Much attention is focused on deflated footballs this week, as the New England Patriots approach the Super Bowl under a cloud of scandal. What is the "Jewish" connection to the football?
A. German Jewish immigrants Joseph Schwarzchild and Ferdinand Sulzberger were partners in the Schwarzchild & Sulzberger company, whose main business was meatpacking. They expanded by finding other uses for the by-products of their work, including tennis racket strings, surgical sutures, footballs and other products. The company eventually became the Thomas E. Wilson Company, now known as Wilson Sporting Goods, the supplier of footballs for the NFL (including the deflated footballs).
B. The Wilson Sporting Goods Company is the official supplier of footballs for the National Football League. In 2003, the NFL complained to Wilson officials that they were not satisfied with the laces on the football, which had a tendency to open slightly on very hot days. In its effort to find a better product with which to make the laces, Wilson turned to Israeli company Para-Tec, which makes parachutes for the Israeli Defense Forces. Para-Tec provided a product based on the strings they used on military parachutes, and this product has been used on NFL footballs ever since (including the deflated footballs).
C. While footballs are referred to as pigskin, they are in fact made from leather. Originally, however, they were made of pigskin. In 1950, Brandeis University played its first football game, but the Board of Trustees was not happy with the use of the footballs made from pigs, given that the university operated under Jewish auspices. They contracted with the Spalding Company to design a football made of cow's leather rather than pigskin. The ball became so popular that over time other teams began using it, and now, all footballs are made of leather rather than pigskin (including the deflated footballs).

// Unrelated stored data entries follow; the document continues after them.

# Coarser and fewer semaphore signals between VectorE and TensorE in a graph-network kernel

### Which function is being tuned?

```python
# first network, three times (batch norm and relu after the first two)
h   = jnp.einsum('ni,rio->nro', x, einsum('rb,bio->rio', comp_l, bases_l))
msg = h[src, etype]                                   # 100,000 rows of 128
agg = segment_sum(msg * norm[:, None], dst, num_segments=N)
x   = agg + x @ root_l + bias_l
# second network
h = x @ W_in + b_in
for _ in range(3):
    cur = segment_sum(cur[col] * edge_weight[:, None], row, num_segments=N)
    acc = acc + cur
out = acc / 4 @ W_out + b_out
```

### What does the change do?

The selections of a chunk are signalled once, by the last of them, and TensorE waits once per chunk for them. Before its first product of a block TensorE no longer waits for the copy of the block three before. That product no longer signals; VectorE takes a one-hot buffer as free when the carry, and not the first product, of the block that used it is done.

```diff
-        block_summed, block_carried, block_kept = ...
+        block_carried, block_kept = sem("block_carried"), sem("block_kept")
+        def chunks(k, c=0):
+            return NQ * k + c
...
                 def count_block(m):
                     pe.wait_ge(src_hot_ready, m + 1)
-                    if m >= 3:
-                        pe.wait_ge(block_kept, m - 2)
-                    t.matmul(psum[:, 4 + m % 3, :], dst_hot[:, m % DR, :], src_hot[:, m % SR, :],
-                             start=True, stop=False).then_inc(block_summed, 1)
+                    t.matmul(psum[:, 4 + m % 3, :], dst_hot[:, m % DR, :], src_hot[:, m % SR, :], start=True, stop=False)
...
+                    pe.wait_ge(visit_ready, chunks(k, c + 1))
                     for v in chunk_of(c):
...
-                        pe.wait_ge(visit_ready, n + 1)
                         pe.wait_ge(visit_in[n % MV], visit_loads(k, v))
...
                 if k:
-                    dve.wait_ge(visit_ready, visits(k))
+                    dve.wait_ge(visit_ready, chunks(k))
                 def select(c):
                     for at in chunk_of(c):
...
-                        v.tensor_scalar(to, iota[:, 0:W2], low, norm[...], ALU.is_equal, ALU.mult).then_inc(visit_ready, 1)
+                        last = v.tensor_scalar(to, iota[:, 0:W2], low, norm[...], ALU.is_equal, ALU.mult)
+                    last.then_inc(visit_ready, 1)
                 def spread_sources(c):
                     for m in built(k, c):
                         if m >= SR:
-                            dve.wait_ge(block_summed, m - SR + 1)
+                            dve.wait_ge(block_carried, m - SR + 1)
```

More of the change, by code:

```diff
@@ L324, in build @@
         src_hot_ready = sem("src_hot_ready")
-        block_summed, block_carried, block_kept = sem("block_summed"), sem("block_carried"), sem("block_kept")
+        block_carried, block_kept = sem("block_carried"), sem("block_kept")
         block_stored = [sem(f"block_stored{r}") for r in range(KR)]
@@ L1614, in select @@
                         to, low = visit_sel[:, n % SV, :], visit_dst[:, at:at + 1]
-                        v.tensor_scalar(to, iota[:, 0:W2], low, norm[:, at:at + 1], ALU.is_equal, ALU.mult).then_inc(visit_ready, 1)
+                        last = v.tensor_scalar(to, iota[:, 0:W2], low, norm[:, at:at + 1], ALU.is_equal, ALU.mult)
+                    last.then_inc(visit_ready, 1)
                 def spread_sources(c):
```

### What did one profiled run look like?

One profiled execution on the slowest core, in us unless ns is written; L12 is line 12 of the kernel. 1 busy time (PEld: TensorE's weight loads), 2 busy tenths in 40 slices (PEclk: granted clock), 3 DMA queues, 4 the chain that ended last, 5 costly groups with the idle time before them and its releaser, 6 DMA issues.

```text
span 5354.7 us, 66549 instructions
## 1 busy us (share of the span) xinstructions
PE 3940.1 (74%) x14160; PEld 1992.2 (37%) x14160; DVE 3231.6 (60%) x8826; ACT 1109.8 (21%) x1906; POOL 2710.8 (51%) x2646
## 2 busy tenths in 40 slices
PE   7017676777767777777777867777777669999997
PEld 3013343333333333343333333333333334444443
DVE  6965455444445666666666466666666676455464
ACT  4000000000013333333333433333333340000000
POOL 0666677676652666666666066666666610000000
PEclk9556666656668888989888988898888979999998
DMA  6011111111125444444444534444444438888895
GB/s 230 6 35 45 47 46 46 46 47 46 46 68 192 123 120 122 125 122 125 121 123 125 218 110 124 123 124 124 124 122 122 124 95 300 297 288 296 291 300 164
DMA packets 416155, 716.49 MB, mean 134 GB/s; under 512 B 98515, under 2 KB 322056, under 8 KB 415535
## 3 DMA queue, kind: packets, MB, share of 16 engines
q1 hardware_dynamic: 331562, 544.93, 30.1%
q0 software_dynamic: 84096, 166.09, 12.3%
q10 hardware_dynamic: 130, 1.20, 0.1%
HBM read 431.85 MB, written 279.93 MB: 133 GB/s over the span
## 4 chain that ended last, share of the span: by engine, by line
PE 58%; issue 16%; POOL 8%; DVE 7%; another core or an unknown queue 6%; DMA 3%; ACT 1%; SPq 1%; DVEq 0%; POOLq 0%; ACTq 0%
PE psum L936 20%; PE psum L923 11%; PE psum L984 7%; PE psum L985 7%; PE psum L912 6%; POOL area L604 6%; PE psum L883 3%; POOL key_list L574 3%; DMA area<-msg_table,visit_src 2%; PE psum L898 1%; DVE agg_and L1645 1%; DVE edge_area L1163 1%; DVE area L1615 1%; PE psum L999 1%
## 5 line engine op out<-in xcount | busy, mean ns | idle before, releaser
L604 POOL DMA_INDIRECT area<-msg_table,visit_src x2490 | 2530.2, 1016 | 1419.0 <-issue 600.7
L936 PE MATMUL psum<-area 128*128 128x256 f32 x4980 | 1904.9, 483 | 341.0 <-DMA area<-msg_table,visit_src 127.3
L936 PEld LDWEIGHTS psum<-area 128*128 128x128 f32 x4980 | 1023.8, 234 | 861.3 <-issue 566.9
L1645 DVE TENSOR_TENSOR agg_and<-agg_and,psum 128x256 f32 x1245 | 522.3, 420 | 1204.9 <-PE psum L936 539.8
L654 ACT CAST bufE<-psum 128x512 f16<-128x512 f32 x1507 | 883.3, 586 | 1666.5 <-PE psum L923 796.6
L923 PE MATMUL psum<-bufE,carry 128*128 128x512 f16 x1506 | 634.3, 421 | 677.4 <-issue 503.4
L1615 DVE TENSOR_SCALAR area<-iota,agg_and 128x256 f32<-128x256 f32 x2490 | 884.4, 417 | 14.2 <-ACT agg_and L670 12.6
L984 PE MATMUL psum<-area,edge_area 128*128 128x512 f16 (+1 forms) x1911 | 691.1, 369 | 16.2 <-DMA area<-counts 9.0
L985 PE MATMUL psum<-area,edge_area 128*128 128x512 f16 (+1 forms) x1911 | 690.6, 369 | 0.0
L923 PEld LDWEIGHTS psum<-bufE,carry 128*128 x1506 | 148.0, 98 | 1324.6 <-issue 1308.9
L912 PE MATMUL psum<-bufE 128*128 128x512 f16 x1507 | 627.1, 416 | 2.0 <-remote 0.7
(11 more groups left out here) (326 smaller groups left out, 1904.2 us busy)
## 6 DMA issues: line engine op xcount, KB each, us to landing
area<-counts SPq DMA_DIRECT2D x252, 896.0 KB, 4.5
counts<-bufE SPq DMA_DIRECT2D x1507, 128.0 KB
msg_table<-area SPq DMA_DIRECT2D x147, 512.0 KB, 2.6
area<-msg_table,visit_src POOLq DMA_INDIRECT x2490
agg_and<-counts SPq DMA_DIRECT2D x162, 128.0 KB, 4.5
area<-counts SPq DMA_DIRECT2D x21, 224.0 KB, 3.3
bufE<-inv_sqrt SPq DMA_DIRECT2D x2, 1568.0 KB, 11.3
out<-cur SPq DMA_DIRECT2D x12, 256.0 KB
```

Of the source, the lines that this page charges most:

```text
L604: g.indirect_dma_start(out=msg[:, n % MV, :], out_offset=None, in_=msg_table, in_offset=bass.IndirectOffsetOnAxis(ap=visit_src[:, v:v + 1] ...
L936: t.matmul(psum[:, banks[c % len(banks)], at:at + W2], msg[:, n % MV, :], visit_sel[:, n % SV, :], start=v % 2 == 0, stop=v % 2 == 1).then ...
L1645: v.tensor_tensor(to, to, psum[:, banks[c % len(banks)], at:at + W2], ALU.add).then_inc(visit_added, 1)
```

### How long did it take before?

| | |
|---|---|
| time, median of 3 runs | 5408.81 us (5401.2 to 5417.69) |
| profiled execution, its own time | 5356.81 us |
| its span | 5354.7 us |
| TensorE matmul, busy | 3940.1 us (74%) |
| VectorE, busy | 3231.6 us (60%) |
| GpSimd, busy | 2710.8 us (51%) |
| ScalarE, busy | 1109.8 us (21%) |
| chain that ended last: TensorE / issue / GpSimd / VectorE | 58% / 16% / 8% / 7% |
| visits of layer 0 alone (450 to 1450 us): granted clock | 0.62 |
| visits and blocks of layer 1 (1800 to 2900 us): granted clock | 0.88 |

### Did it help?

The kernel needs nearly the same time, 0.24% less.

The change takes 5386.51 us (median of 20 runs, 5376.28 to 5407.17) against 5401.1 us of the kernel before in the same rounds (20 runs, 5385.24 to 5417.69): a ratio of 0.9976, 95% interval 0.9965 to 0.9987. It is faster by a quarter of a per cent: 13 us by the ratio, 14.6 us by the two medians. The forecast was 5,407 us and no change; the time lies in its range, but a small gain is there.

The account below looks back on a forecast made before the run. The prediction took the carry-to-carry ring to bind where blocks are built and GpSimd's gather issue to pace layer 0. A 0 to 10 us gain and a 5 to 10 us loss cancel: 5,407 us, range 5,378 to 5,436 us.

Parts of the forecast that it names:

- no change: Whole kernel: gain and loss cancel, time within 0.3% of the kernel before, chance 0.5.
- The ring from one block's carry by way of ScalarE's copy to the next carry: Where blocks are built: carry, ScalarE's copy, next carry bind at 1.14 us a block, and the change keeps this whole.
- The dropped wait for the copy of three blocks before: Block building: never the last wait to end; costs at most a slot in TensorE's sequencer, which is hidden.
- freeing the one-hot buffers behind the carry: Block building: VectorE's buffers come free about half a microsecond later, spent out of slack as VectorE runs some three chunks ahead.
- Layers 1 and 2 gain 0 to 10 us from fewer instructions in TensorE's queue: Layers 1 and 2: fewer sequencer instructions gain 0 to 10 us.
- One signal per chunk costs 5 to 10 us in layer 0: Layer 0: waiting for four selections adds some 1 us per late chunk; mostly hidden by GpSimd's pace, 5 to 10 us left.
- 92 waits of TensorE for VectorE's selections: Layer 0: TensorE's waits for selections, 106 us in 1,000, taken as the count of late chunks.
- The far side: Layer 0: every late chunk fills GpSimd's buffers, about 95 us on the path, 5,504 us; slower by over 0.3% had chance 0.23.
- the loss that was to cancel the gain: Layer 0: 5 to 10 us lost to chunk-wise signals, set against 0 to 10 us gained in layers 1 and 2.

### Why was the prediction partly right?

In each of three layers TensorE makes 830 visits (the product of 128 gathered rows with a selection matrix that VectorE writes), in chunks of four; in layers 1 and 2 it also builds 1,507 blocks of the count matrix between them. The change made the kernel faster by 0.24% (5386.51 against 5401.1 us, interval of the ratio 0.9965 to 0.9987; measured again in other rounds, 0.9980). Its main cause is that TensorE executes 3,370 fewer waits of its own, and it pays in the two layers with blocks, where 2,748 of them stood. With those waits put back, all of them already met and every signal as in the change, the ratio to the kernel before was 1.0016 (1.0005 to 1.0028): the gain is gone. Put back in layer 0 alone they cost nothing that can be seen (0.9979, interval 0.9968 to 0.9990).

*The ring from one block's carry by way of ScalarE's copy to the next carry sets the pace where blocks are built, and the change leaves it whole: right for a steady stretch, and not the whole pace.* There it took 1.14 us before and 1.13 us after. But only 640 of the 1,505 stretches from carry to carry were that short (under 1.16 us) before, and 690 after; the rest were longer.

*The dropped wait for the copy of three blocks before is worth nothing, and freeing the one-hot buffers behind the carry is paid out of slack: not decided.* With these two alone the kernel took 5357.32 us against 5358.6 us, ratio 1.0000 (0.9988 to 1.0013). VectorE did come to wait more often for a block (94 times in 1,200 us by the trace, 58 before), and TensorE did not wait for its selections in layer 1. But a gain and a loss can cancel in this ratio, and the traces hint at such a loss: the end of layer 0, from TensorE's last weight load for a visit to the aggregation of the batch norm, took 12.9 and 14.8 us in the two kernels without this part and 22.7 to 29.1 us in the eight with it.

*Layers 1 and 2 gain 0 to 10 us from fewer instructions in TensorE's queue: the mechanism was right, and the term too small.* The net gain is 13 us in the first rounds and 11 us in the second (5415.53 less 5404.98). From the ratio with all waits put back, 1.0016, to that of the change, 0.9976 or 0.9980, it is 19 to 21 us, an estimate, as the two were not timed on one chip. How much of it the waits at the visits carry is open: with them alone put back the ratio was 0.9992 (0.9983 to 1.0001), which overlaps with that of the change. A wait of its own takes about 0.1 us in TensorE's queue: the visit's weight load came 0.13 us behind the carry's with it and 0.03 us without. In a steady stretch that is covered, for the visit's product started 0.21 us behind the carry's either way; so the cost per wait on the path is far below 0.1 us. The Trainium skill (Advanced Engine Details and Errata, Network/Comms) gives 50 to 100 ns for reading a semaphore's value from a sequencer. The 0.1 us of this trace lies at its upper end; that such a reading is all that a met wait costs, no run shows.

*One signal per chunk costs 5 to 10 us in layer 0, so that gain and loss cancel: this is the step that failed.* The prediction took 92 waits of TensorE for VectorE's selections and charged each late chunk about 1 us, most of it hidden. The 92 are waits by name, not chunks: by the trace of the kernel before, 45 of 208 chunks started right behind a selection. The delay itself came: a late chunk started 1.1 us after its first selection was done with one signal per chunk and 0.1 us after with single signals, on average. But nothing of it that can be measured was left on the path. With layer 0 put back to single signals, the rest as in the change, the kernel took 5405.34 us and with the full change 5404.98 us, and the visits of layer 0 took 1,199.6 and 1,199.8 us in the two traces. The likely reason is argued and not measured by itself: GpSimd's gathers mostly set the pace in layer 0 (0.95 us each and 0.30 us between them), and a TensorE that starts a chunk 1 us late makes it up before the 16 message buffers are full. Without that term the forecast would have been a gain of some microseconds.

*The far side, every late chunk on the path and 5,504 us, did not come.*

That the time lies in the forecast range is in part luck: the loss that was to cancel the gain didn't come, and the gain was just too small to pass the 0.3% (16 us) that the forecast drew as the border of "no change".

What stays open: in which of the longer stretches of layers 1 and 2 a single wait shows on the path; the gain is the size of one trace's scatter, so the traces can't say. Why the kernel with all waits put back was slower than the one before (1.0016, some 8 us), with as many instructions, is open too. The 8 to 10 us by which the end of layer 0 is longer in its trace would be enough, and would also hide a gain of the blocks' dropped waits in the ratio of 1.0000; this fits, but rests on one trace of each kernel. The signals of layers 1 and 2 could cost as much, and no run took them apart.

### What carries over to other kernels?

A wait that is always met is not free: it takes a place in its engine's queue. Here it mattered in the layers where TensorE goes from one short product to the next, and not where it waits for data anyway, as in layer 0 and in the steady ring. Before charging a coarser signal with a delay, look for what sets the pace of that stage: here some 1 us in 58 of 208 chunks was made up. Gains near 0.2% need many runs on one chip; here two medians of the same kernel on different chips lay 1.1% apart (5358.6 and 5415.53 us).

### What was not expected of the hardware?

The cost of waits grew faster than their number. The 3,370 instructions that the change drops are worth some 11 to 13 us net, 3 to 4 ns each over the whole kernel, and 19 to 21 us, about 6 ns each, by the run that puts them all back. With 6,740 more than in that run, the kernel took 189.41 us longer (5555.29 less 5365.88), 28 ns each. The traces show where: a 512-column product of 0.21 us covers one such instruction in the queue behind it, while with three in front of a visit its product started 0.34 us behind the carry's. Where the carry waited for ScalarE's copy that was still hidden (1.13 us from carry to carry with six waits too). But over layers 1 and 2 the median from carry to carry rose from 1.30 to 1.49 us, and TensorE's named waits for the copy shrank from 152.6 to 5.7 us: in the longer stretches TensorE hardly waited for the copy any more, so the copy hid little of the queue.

D. Wilson Sporting Goods, the official supplier of footballs for the NFL, was founded in 1915 by Thomas Wilson. This was a time of strong anti-immigrant feeling in America, and Wilson (like many employers at that time) refused to hire Jews to work in his company. In 1918, a lawsuit was filed by the recently established Anti-Defamation League on behalf of Harry Schild, a Jewish immigrant who was refused employment because of his religion. The case, Schild vs. Wilson, eventually reached the Supreme Court, which ruled in favor of Schild. The company hired Schild, but ironically he quit almost immediately after being assigned to work with the pig skins, a product he refused to touch because of his religious beliefs.
E. Football was invented in the shtetl of Pinsk in Belarus when a kosher butcher sewed together sections of cow hide, which he gave to the neighborhood children to play with. They began throwing it and kicking it around, eventually developing teams and rules. The ball was called the Pinsk-Skin, but over time, as the popularity of the game spread beyond the shtetl, the name morphed into Pigskin, which the non-Jews who played the game found easier to pronounce.